Document:Q9960
I want programming to be as immediate and fluid as drawing and I work with software in a way that minimizes the technical aspects. I often spend a few days creating a core piece of technical code and then months working with it intuitively, modifying it without considering the core algorithms. I use the same code base to create myriad variations as I operate on the fundamental code structure as if it were a drawing - erasing, redrawing, reshaping lines, molding the surface through instinctual actions. In the past year, I have begun removing code from the process of creation. The concept for the work develops entirely through sketches and the final piece is an annotated written description without reference to a computational implementation. The work develops in the vague domain of image and then matures in the more defined structures of natural language before any thought is given to a specific machine implementation. I'm calling this type of program a software structure.
A defining factor in this shift was the work of Sol LeWitt - specifically his wall drawings.
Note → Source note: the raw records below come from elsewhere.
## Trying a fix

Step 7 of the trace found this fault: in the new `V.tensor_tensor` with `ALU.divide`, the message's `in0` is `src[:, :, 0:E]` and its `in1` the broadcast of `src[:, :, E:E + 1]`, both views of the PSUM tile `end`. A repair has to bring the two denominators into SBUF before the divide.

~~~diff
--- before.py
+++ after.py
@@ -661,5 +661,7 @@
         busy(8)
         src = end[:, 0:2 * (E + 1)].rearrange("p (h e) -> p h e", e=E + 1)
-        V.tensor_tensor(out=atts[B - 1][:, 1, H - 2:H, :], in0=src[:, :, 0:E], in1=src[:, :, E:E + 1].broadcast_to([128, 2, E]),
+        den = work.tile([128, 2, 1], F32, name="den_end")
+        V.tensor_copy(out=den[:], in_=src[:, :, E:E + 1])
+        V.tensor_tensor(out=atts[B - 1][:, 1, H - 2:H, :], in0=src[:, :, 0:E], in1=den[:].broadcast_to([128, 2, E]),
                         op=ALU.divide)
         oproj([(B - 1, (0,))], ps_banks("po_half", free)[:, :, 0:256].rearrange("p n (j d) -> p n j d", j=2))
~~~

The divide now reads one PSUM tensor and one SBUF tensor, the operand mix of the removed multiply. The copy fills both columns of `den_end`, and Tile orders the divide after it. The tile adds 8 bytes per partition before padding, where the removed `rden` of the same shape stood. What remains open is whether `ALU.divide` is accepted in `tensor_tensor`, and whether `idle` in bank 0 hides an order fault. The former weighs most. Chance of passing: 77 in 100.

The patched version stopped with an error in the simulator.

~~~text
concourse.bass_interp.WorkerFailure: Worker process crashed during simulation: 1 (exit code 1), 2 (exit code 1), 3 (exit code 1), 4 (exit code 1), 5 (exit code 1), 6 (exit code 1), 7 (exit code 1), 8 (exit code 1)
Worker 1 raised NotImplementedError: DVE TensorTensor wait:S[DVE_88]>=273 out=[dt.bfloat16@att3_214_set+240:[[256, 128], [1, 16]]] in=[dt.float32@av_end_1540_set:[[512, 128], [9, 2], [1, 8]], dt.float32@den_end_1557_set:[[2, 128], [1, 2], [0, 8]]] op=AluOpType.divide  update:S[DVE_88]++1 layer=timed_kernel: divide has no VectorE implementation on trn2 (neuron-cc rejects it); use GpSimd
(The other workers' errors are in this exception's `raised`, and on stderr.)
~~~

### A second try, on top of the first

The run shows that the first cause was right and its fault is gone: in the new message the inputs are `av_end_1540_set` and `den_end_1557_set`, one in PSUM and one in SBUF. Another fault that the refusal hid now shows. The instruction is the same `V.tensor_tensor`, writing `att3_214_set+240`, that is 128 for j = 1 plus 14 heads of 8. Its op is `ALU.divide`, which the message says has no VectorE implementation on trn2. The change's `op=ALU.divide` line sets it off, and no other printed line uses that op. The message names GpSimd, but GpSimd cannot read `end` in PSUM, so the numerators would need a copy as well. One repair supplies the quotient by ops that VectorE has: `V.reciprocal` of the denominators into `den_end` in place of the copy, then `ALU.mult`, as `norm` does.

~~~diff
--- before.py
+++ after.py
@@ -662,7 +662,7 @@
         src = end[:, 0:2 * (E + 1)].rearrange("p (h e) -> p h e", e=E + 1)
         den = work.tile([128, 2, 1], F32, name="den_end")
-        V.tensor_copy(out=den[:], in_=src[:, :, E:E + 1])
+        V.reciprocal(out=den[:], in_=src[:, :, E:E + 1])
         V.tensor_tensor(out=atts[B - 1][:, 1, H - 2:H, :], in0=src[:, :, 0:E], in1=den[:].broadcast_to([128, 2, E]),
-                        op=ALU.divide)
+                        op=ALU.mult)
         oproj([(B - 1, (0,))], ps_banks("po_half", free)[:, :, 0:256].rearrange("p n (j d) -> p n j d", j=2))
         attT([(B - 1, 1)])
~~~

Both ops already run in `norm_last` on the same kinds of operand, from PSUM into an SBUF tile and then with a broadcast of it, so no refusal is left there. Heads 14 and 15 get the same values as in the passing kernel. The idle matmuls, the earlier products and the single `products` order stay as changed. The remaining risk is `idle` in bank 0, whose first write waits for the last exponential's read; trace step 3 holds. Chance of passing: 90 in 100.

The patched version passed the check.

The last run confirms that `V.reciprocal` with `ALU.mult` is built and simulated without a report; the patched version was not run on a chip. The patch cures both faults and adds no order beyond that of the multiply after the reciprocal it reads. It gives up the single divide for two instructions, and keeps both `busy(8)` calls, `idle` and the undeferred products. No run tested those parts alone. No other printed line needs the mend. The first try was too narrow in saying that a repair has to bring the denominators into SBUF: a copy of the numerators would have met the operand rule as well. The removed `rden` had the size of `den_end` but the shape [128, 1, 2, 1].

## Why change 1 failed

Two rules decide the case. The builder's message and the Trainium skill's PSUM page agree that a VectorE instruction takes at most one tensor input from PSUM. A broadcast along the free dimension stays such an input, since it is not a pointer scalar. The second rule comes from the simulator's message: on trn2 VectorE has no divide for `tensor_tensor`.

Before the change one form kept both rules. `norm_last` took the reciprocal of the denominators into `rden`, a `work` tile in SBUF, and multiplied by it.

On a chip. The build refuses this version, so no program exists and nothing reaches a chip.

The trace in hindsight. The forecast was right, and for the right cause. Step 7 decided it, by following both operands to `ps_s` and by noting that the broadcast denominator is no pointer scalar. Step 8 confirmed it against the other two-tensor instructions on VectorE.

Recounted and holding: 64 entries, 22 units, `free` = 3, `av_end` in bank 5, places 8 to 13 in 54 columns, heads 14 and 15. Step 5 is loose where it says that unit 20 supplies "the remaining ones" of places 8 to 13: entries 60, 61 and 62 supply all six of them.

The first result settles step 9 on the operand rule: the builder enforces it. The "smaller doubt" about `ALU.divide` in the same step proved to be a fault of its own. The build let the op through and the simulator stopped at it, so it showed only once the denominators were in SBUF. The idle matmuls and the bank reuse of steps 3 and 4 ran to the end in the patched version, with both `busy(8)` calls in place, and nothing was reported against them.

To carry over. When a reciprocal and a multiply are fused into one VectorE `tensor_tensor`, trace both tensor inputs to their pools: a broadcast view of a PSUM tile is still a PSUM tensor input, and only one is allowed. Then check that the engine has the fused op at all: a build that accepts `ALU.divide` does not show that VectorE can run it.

A wall drawing is a set of instructions (a text description and optional diagram) outlining a visual structure to be executed on a wall. For example, the program for Wall Drawing #69 from 1971 reads:
Lines not long, not strait, not touching, drawn at random using four colors, uniformly dispersed with maximum density, covering the entire surface of the wall.
LeWitt has written hundreds of wall drawings since their origin in 1968. Each time a wall drawing is reproduced it is different depending on the site and the draftsperson. There is a complete separation of the concept of the work from its perceptual manifestation. The relation between LeWitt and his draftsperson is often compared to the relation between a composer and performer , but I think it's also valid to look at the comparison between a programmer and the entity of execution. LeWitt writes programs for people to execute and interpret rather than for machines. This difference allows him to work in natural language, rather than the limited formal languages of computer code. He is also able to leave ambiguity in his programs, as they will be executed by skilled draftspersons who are able to interpret, rather than a machine which must be told precisely what to do.
This essay explores the potential influences of LeWitt's work on contemporary works of software. I have created three example software structures. To further define the concept of software structures I have written and commissioned twenty-four implementations of these structures to isolate different aspects including interpretation, material, and process.